Cambia la forma, ma non la sostanza. Nelle elezioni presidenziali romene del 4 Maggio si ripete una scena già vista. A vincere col 40.96% dei voti è il candidato di estrema destra George Simion, leader dell’Alleanza per l’Unione dei Rumeni (AUR). In seconda posizione, col 20.99% dei voti, il candidato indipendente Nicușor Dan, seguito da altri due indipendenti: Crin Antonescu, sostenuto dalla coalizione di governo, col 20.07% dei voti, e Victor Ponta, col 13.04% dei voti. Elena Lasconi, leader dell’Unione Salvate la Romania (USR), partito europeista e atlantista di centro-destra, è quinta con il 2.68% dei voti, Tutti gli altri hanno preso meno dell’1%. Il presidente, però, non è ancora stato eletto. Per avere un nome bisognerà attendere l’esito del ballottaggio tra i primi due classificati Simion e Dan, che si terrà il 18 Maggio. In caso di vittoria, Simion, a cui è stato proibito di entrare in Ucraina (per “sistematiche attività anti-ucraine”) e in Moldavia (a causa del suo sogno a lungo termine di unificare Moldavia e Romania e di altri motivi è stato accusato di aver partecipato a sforzi per destabilizzare il paese), promette una linea più dura sugli aiuti all’Ucraina, sostegno a Israele in Medio Oriente, una stretta collaborazione col presidente americano Donald Trump e di difendere i “valori tradizionali” di fede cristiana ortodossa, famiglia e nazione.
Le dimissioni
A seguito del risultato delle elezioni, il primo ministro Marciel Ciolacu, leader del Partito Social Democratico (PSD) dal 23 Dicembre scorso alla guida di un governo di coalizione tra il suo partito, il Partito Nazionale Liberale (PNL) e l’Unione Democratica dei Magiari in Romania (UDMR), ha presentato le sue dimissioni, e annunciato il ritiro del suo partito dalla coalizione di governo. In attesa di un nuovo gabinetto, Cătălin Predoiu, leader del PNL, è diventato primo ministro ad interim. La coalizione era stata formata dopo le elezioni parlamentari del 1 Dicembre scorso, vinte con maggioranza relativa dal PSD ma dove l’estrema destra ha guadagnato molti voti (l’AUR di Simion è arrivato secondo), per offrire un governo europeista e atlantista alla Romania, governo che il 28 Febbraio di quest’anno è sopravvissuto a una mozione di sfiducia presentata da alcuni partiti di estrema destra, tra cui l’AUR. Le dimissioni di Ciolacu seguono quelle del presidente Klaus Iohannis, presentate il 10 Febbraio e divenute effettive il 12 dello stesso mese, dove il presidente del Senato e leader del PNL Ilie Bolojan è divenuto presidente ad interim, ed è stato sostituito, sempre ad interim, in senato da Mircea Abrudean e in partito dallo stesso Predoiu.
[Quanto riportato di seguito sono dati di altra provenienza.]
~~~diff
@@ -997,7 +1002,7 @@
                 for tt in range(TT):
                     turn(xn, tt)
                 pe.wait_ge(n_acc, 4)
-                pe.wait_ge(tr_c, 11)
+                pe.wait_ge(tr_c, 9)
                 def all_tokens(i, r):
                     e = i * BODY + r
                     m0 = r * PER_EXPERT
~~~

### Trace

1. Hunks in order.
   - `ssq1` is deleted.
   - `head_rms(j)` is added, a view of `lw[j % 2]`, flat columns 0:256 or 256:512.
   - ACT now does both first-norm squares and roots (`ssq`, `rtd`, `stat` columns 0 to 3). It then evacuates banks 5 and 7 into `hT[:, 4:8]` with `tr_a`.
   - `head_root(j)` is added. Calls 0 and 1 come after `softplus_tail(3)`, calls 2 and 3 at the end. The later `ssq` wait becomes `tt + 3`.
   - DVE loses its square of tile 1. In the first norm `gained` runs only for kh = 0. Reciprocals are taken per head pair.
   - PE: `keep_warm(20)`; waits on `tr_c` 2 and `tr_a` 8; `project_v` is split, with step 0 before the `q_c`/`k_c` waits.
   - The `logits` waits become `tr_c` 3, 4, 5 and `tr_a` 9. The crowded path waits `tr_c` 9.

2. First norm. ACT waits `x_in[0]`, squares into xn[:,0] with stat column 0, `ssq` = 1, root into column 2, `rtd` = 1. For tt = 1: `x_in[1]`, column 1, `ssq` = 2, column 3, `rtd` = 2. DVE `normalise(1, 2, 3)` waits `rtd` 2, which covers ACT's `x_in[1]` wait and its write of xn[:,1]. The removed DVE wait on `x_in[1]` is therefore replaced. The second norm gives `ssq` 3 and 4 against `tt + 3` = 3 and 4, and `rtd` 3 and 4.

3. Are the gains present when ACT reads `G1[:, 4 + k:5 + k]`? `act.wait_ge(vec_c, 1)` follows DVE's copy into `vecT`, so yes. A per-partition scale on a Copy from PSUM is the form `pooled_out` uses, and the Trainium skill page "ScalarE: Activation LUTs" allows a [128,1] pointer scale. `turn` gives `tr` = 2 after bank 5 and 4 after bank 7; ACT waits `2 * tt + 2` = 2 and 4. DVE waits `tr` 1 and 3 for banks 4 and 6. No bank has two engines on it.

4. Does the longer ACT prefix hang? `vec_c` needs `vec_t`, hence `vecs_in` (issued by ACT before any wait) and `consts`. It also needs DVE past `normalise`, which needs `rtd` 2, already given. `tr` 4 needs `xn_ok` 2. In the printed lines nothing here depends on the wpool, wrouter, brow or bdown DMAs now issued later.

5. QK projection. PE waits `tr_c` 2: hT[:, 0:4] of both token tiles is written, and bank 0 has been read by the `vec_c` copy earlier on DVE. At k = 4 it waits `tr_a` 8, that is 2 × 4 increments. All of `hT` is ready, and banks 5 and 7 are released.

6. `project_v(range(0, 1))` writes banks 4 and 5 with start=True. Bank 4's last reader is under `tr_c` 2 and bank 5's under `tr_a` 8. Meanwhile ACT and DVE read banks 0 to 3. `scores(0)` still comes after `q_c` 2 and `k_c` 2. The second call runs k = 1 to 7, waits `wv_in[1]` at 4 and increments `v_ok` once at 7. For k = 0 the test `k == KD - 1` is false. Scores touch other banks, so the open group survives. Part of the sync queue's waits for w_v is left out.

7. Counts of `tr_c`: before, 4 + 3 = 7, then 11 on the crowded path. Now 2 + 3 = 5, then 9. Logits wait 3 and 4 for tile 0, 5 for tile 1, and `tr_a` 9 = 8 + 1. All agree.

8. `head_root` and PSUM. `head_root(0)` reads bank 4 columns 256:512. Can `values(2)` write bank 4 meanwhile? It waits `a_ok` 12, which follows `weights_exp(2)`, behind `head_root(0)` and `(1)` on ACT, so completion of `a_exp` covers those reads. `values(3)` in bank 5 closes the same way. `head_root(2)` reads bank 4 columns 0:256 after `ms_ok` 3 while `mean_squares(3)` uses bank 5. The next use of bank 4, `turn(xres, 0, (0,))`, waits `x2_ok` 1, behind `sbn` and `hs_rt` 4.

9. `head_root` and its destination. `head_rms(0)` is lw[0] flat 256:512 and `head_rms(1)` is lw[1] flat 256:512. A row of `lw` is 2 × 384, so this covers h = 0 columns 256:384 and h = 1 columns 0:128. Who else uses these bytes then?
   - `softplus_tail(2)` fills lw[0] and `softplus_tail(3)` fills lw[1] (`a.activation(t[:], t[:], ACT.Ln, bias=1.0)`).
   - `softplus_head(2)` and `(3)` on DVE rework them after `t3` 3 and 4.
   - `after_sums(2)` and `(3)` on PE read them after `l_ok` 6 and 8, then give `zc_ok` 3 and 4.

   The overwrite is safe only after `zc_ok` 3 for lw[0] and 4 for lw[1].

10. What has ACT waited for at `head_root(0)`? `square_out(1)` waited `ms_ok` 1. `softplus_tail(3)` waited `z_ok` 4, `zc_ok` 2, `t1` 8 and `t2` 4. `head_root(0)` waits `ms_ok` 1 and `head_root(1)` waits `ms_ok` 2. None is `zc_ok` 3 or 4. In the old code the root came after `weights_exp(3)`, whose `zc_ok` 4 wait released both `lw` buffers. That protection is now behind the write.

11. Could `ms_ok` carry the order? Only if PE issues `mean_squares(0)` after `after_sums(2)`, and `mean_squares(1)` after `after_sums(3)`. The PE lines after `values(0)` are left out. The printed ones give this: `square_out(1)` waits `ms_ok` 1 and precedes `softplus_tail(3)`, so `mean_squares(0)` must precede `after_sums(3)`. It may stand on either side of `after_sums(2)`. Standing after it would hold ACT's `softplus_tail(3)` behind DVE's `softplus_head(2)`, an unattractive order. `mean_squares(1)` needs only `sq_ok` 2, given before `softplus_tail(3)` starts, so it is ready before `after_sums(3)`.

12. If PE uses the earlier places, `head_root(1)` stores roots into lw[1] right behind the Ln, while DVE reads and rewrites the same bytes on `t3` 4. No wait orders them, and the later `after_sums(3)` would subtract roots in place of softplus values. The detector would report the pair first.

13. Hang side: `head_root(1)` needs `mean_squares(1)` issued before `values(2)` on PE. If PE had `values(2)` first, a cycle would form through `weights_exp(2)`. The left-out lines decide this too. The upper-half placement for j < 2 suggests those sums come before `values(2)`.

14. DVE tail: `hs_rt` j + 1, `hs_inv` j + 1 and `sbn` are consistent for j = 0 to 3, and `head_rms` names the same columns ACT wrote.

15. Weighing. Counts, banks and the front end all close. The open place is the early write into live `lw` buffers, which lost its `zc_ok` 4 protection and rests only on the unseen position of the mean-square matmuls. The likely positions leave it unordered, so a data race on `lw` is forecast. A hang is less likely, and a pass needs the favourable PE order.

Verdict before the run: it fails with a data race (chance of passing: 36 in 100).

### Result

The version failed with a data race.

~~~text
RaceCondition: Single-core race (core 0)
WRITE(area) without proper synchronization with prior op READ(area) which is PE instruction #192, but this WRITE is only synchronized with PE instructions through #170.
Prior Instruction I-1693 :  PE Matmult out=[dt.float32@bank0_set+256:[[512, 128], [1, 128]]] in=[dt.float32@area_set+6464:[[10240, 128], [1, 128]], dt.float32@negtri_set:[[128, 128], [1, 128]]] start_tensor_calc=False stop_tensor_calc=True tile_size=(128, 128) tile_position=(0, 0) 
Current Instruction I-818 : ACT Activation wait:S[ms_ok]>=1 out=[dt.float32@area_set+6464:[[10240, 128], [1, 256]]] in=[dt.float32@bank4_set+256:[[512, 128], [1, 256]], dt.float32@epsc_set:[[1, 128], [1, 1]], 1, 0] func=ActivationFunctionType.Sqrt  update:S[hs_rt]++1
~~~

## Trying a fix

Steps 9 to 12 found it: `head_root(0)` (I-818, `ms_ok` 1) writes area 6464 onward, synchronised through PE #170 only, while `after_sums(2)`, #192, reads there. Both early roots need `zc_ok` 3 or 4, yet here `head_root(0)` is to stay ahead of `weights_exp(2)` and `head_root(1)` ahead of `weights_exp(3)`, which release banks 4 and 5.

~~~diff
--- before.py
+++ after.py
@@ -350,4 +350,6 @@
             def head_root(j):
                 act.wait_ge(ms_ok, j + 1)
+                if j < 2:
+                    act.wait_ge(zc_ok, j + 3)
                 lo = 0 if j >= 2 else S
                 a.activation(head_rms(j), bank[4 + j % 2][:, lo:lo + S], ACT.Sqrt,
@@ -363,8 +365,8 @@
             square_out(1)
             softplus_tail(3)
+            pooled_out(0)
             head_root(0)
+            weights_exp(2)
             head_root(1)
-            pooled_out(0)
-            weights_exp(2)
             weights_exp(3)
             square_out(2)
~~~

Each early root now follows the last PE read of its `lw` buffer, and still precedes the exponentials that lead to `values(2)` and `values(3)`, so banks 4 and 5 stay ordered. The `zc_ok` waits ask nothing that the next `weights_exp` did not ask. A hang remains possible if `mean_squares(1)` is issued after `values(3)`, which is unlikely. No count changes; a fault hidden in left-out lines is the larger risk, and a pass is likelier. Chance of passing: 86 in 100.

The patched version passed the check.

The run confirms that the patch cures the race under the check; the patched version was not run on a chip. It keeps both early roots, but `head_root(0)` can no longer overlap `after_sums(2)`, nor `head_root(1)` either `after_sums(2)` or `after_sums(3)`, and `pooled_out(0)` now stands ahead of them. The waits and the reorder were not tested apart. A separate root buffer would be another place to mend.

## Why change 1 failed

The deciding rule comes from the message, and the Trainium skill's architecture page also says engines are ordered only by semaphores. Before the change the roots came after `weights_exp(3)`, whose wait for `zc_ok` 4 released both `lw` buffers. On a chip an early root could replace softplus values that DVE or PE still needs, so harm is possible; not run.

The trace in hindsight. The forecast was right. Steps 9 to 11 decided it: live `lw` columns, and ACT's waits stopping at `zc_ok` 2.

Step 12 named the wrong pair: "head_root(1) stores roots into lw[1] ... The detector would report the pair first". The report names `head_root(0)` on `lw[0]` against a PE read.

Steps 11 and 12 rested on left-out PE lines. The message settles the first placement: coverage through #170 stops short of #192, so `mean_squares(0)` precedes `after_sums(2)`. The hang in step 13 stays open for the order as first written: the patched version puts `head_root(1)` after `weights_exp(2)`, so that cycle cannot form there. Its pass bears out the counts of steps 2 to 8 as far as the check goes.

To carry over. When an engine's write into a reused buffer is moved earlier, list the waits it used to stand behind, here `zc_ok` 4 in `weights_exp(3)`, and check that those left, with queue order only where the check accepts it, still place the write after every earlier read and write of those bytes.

Le elezioni annullate e le accuse di colpo di stato
Le elezioni si sono svolte in un clima politico molto teso. La Romania, infatti, ha già tenuto delle elezioni presidenziali il 24 Novembre dello scorso anno, vinte col 22.94% da Călin Georgescu, candidato indipendente di estrema destra che ha pubblicamente elogiato il dittatore filonazista Ion Antonescu (1940-1944) e il fondatore della Guardia di Ferro (gruppo militante antisemita e fascista degli anni 30’) Corneliu Zelea Codreanu, e che non crede nello sbarco sulla Luna e nel cambiamento climatico, ma in compenso crede nella presenza di nanochip in alcune bibite e qualche mese fa ha suggerito di annettere territori ucraini. Il ballottaggio tra lui e la seconda classificata Lasconi si sarebbe dovuto tenere il’8 Dicembre scorso, ma due giorni prima la Corte Costituzionale ha annullato il risultato delle elezioni a causa di irregolarità e possibili interferenze russe a favore di Georgescu. La decisione della Corte ha diviso profondamente il paese, con Georgescu e altre figure e partiti di estrema destra, nonché la stessa Lasconi, che hanno accusato la Corte di aver compiuto un colpo di stato e di aver agito in modo antidemocratico, mentre altri partiti e figure hanno sostenuto la decisione. Nei mesi tra l’annullamento e le nuove elezioni la Romania è stata travolta dalle proteste, ma la questione è andata avanti. Il 26 Febbraio sono state avviate indagini su Georgescu, e il 9 Marzo gli è stato impedito di partecipare alle nuove elezioni, divieto che il 15 dello stesso mese ha colpito anche la candidata di estrema destra Diana Șoșoacă. Simion, difensore di Georgescu fin dall’annullamento, ma più moderato, si è allora fatto portavoce dell’estrema destra, ed è passato dal quarto posto delle elezioni annullate al primo di quelle da poco svoltesi.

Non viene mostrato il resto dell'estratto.